Jakarta, Aktual.com — Ketua Dewan Perwakilan Wilayah DKI Jakarta, Kesatuan Nelayan Tradisional Indonesia (KNTI), Muhammad Tohir, mengungkapkan terungkapnya kasus suap yang dilakukan anggota DPRD DKI dengan pengusaha reklamasi membuktikan adanya ketidakberesan dalam pemberian izin reklamasi oleh Pemprov DKI Jakarta.
Satu-satunya jalan agar dikemudian hari tidak lagi terjadi upaya suap oleh pengembang adalah dengan menghentikan proyek reklamasi Teluk Jakarta.
“Dengan terkuaknya masalah ini, ada suap terhadap anggota dewan oleh pengusaha yang akan melakukan proyek, satu-satunya jalan ini harus diberhentikan pembahasan Raperda Zonasi,” terang Tohir kepada Aktual.com, Sabtu (2/4).
“Kalau disepakati, ini akan jadi ancaman untuk negara. Kami apresiasi kerja KPK yang berani menguak adanya permainan dalam pembahasan Raperda Zonasi.
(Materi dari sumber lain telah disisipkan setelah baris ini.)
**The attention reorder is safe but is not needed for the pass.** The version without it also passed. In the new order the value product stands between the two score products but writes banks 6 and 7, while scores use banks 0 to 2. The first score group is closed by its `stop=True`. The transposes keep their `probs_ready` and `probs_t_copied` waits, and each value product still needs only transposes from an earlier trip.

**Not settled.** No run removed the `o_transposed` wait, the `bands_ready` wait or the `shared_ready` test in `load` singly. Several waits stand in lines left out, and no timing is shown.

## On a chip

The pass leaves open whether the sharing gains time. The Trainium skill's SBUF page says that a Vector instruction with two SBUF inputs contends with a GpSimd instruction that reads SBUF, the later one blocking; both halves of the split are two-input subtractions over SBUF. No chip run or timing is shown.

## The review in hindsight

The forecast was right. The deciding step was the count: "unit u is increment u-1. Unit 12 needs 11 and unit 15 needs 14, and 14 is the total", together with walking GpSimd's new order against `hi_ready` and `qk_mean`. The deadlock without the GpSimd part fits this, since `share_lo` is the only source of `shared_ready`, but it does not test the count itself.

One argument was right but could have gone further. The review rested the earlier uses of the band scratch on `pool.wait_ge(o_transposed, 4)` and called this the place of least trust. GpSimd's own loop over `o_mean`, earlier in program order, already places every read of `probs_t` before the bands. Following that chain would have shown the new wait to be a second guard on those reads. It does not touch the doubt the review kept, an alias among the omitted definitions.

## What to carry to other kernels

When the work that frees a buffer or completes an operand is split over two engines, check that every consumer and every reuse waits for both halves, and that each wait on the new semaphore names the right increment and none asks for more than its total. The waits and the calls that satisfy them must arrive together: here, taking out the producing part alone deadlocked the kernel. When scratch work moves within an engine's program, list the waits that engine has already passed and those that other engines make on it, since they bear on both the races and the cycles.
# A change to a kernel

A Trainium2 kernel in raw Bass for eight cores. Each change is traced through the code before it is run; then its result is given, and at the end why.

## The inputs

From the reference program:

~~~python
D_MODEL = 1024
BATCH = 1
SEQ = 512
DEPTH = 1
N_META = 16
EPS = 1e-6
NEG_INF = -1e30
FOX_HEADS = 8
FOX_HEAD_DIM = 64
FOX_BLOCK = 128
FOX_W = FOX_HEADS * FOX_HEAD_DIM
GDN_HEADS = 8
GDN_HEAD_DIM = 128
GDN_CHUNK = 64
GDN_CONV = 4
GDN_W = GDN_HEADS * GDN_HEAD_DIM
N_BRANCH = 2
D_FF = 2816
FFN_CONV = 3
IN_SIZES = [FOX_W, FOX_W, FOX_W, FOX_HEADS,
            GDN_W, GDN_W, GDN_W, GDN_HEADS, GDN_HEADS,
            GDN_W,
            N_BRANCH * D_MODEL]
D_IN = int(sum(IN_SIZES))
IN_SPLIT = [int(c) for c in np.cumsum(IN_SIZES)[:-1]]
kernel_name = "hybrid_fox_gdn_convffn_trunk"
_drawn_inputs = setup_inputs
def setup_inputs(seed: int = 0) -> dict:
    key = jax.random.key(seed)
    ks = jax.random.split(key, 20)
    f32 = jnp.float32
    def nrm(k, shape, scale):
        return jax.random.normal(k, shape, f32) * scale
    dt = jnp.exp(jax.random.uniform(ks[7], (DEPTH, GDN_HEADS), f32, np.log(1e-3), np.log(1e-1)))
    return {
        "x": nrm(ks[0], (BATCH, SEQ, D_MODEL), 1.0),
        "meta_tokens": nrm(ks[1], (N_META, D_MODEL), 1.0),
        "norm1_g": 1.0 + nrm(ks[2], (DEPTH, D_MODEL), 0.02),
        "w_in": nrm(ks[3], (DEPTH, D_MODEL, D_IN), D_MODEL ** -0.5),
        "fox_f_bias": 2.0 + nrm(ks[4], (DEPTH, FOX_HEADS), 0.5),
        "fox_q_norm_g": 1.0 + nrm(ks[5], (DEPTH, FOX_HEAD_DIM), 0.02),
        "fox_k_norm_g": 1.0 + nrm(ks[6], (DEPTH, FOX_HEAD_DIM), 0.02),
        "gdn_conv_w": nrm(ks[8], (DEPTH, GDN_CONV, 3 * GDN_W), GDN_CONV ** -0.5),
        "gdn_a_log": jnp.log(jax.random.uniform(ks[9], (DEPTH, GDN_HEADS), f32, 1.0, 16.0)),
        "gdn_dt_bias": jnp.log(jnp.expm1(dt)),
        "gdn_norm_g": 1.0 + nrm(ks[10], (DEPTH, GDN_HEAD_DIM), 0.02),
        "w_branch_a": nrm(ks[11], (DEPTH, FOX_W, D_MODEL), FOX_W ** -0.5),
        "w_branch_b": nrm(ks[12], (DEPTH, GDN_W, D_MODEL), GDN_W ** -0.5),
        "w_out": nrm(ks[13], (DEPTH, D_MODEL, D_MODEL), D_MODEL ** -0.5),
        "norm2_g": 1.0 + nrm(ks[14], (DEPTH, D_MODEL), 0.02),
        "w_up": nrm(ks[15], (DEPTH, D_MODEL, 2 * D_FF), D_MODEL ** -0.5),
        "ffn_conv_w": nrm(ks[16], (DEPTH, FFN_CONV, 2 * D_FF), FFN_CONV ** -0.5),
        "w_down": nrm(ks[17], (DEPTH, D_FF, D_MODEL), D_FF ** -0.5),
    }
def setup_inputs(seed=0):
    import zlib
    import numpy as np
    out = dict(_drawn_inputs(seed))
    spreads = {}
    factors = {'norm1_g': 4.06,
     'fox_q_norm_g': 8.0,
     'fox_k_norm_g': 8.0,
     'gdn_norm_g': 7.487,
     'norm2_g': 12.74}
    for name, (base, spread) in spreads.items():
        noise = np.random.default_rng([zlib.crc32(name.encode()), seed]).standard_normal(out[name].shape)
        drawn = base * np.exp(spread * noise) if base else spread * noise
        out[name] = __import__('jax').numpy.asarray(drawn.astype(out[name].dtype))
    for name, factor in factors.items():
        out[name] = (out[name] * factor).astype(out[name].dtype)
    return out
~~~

KNTI akan terus mendorong agar reklamasi dihentikan, karena imbasnya sangat besar bagi masyarakat pesisir,” lanjutnya.
Disampaikan, terjadinya suap yang dilakukan pengembang terhadap anggota DPRD dalam pembahasan Raperda Zonasi sebenarnya sedari awal dikhawatirkan KNTI. Sebab dari awal diterbitkannya izin reklamasi dari Pemprov DKI Jakarta, KNTI menemukan sejumlah kejanggalan.
Kekhawatiran juga berlaku saat Pemprov DKI mengusulkan pembahasan Raperda Zonasi ke DPRD DKI Jakarta. Seakan-akan, raperda dibuat untuk melindungi nelayan dan masyarakat pesisir, padahal yang sebenarnya berkebalikan.
“Faktanya, sampai hari ini semua dibuat abu-abu, dibuat gelap, berdalih Raperda disampaikan dan dirancang untuk nelayan, faktanya itu sangat-sangat berdampak pada kehidupan nelayan,” jelasnya.
Kamis (31/3) kemarin, Komisi Pemberantasan Korupsi melakukan operasi tangkap tangan (OTT) kasus suap pembahasan Raperda Zonasi. Dari OTT tersebut, KPK menetapkan tiga tersangka masing-masing M Sanusi dari DPRD DKI dan dua dari pengembang PT Agung Podomoro Land (APL), Ariesman Widjaja selaku Presiden Direktur PT APL dan Trinanda Prihantoro selaku karyawan PT APL.